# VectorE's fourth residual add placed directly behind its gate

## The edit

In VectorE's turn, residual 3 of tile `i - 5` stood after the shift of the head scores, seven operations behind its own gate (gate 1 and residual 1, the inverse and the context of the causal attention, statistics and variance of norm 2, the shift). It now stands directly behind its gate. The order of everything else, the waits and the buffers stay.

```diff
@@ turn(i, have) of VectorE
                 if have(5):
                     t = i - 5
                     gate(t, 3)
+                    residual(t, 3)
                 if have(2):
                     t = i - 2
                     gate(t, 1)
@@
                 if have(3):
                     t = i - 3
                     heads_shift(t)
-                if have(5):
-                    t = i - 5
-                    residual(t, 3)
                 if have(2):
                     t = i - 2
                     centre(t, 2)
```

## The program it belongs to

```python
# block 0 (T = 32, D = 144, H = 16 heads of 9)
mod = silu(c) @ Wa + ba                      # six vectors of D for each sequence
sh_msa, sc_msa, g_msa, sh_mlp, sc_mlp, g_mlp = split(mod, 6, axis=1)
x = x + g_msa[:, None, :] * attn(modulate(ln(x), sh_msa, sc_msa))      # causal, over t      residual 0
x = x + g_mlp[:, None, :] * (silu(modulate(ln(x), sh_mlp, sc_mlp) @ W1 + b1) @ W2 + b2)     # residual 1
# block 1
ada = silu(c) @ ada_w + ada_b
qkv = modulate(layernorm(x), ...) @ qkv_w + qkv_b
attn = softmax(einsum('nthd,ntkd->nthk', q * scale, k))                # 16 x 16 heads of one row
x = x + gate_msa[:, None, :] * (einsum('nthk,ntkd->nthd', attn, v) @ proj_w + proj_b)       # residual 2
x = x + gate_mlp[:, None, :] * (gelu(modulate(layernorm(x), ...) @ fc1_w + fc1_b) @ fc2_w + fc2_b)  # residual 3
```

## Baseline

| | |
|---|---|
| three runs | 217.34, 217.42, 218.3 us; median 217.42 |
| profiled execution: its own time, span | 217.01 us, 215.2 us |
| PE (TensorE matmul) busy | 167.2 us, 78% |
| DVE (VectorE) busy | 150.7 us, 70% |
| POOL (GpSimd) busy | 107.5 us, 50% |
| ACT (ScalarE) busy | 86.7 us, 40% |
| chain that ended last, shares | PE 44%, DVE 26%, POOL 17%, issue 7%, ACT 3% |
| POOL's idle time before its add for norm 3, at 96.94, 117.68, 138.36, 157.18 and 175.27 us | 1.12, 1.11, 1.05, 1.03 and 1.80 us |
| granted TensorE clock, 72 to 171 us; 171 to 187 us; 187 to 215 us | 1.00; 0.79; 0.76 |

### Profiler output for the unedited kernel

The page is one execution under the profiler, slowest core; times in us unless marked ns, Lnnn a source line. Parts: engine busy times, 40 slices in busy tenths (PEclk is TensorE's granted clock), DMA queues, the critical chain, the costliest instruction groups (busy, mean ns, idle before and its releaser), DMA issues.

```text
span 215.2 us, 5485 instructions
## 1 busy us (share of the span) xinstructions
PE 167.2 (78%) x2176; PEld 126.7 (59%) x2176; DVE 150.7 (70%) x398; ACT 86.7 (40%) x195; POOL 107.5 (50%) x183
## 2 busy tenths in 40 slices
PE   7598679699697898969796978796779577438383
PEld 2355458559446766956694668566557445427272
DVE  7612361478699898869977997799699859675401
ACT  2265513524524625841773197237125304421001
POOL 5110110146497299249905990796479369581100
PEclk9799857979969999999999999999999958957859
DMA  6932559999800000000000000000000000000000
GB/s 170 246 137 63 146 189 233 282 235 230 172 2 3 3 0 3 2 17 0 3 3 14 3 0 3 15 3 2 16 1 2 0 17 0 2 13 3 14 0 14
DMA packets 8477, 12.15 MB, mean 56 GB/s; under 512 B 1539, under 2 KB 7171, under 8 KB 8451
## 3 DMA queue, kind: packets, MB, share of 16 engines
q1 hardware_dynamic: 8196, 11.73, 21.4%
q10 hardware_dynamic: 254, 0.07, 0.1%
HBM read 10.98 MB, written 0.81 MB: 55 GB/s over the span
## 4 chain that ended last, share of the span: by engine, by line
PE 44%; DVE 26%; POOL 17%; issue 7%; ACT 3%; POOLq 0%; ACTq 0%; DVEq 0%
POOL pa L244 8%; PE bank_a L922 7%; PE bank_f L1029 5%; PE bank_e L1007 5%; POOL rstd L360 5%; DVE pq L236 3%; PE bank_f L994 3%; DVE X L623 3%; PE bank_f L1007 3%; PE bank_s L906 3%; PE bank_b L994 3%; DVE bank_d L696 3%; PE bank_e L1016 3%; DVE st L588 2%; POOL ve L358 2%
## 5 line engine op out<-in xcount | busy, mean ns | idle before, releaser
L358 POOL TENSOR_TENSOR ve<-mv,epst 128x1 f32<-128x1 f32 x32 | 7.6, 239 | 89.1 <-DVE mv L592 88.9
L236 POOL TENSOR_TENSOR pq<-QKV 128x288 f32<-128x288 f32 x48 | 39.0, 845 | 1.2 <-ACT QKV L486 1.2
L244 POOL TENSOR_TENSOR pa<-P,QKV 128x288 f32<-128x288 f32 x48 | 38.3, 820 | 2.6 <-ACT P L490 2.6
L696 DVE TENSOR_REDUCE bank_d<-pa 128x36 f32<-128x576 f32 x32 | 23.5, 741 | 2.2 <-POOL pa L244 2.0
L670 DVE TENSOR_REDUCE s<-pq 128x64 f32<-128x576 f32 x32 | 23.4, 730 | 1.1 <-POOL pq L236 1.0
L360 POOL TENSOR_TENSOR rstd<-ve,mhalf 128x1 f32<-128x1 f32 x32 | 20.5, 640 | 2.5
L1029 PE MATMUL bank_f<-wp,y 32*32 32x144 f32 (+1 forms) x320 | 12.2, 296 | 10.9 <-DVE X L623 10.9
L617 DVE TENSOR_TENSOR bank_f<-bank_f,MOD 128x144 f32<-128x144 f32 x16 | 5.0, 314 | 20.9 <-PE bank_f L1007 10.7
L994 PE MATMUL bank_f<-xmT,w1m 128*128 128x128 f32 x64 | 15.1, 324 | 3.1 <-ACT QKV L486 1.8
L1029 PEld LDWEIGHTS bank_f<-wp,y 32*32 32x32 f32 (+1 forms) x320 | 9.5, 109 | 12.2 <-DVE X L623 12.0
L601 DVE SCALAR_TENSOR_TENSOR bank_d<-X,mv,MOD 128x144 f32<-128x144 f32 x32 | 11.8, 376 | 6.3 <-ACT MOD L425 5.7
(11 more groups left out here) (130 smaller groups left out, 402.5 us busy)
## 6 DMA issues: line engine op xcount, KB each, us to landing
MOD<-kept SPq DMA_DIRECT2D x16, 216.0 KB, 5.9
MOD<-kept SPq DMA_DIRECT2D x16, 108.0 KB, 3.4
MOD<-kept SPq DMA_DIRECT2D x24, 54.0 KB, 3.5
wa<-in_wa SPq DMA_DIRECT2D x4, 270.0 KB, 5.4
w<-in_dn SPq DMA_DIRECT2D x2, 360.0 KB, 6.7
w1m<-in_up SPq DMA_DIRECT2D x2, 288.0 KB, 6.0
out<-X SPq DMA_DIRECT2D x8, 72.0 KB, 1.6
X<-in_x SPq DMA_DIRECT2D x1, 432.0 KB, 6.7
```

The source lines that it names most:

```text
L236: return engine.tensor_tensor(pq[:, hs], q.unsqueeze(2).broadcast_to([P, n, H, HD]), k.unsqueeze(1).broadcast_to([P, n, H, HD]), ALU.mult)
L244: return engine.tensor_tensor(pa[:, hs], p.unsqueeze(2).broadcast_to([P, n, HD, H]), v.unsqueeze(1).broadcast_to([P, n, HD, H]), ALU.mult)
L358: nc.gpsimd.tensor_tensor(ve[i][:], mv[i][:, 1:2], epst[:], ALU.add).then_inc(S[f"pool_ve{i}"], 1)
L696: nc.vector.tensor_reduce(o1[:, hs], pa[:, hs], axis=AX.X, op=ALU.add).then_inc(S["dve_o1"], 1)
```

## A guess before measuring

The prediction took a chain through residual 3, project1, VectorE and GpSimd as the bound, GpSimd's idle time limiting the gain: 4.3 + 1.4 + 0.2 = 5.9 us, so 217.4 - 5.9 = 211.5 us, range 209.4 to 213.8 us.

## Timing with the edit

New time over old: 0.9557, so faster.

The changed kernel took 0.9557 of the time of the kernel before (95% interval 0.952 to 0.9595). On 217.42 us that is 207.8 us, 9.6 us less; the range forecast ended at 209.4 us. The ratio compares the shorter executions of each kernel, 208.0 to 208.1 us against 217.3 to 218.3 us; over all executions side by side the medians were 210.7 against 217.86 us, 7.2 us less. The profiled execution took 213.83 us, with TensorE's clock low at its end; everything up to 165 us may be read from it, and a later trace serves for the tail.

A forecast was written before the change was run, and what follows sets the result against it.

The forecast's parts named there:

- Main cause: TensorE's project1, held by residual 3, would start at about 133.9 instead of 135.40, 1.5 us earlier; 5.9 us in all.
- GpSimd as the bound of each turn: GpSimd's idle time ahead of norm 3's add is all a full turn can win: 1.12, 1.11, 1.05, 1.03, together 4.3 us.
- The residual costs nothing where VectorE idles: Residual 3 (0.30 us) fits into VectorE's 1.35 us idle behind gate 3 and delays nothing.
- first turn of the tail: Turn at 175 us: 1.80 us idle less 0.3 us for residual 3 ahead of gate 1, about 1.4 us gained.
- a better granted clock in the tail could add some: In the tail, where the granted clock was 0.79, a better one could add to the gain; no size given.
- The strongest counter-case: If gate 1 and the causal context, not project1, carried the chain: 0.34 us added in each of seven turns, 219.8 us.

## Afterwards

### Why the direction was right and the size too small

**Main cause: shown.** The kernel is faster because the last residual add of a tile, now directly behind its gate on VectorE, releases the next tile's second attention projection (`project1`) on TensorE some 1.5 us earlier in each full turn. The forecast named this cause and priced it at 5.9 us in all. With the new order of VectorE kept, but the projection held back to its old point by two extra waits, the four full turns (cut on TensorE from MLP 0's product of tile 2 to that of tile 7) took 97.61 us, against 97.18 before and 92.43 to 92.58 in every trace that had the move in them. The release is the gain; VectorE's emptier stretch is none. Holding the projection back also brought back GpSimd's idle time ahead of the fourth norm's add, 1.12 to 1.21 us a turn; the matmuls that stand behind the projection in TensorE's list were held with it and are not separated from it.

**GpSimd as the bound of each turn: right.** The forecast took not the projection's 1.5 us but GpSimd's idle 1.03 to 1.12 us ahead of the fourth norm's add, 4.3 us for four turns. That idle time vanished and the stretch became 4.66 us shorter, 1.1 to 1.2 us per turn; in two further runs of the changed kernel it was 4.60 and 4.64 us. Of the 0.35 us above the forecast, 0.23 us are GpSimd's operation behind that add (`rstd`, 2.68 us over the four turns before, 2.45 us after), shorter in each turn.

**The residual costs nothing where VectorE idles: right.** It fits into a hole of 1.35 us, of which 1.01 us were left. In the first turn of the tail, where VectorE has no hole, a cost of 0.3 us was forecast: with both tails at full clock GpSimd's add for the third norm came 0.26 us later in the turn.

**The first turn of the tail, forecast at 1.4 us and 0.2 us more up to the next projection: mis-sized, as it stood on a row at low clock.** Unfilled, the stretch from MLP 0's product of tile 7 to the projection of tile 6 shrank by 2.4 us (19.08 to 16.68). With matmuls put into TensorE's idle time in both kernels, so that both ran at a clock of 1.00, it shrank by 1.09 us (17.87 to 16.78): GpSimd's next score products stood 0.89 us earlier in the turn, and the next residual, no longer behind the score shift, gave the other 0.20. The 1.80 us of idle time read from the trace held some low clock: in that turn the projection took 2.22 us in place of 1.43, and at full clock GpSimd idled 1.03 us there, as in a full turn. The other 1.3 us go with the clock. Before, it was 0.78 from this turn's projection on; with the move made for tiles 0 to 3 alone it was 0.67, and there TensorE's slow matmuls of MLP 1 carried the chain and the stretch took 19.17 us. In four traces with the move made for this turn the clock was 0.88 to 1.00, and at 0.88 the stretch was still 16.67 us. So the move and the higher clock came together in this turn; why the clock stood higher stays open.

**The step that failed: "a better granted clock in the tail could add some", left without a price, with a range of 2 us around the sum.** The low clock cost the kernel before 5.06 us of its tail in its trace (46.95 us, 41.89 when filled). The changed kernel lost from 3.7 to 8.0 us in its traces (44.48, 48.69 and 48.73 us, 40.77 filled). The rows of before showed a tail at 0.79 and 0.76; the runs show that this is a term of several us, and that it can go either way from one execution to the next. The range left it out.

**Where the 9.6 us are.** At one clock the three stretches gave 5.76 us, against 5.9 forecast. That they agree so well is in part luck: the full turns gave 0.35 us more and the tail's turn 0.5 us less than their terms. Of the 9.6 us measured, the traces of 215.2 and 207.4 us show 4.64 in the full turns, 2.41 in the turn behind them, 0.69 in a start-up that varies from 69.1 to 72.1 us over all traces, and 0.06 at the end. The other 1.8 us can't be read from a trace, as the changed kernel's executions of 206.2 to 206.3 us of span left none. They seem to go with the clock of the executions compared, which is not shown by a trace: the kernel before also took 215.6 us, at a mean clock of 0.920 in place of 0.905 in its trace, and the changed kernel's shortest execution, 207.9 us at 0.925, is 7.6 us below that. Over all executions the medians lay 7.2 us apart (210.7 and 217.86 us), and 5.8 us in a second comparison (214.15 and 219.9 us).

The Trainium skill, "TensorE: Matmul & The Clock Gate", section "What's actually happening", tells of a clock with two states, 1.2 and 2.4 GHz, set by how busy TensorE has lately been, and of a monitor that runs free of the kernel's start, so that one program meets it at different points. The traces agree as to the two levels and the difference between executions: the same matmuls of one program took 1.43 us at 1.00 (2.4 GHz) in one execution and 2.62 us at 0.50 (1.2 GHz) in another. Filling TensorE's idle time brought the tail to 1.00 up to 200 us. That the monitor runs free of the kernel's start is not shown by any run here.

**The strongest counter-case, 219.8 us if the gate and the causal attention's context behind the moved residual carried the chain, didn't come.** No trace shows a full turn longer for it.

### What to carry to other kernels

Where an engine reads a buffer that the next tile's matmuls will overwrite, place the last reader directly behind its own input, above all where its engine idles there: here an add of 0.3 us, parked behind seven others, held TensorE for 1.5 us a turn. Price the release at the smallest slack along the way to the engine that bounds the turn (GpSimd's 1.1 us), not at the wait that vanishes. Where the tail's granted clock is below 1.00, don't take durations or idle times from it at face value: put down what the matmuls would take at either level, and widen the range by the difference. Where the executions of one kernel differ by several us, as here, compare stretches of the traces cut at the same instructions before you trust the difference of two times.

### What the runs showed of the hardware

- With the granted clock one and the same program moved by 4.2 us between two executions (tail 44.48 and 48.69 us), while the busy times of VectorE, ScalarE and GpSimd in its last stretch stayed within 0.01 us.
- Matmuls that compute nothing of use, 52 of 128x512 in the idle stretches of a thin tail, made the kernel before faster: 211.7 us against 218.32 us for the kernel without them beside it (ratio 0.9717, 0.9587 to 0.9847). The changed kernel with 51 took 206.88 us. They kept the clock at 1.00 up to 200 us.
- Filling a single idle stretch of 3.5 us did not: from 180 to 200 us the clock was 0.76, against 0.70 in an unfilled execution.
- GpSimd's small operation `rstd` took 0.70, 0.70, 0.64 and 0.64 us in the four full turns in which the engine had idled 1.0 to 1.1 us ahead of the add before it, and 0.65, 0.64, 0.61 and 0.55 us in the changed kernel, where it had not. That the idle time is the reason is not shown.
■ ■ ■ ■ ■
▶ **WHAT THE EXERCISE ASKS**:
Sift the material for lines with the string "strongest". Copy each one found.

▶ **RESPONSE FOR THIS EXERCISE**:
- The strongest counter-case: If gate 1 and the causal context, not project1, carried the chain: 0.34 us added in each of seven turns, 219.8 us.
**The strongest counter-case, 219.8 us if the gate and the causal attention's context behind the moved residual carried the chain, didn't come.** No trace shows a full turn longer for it.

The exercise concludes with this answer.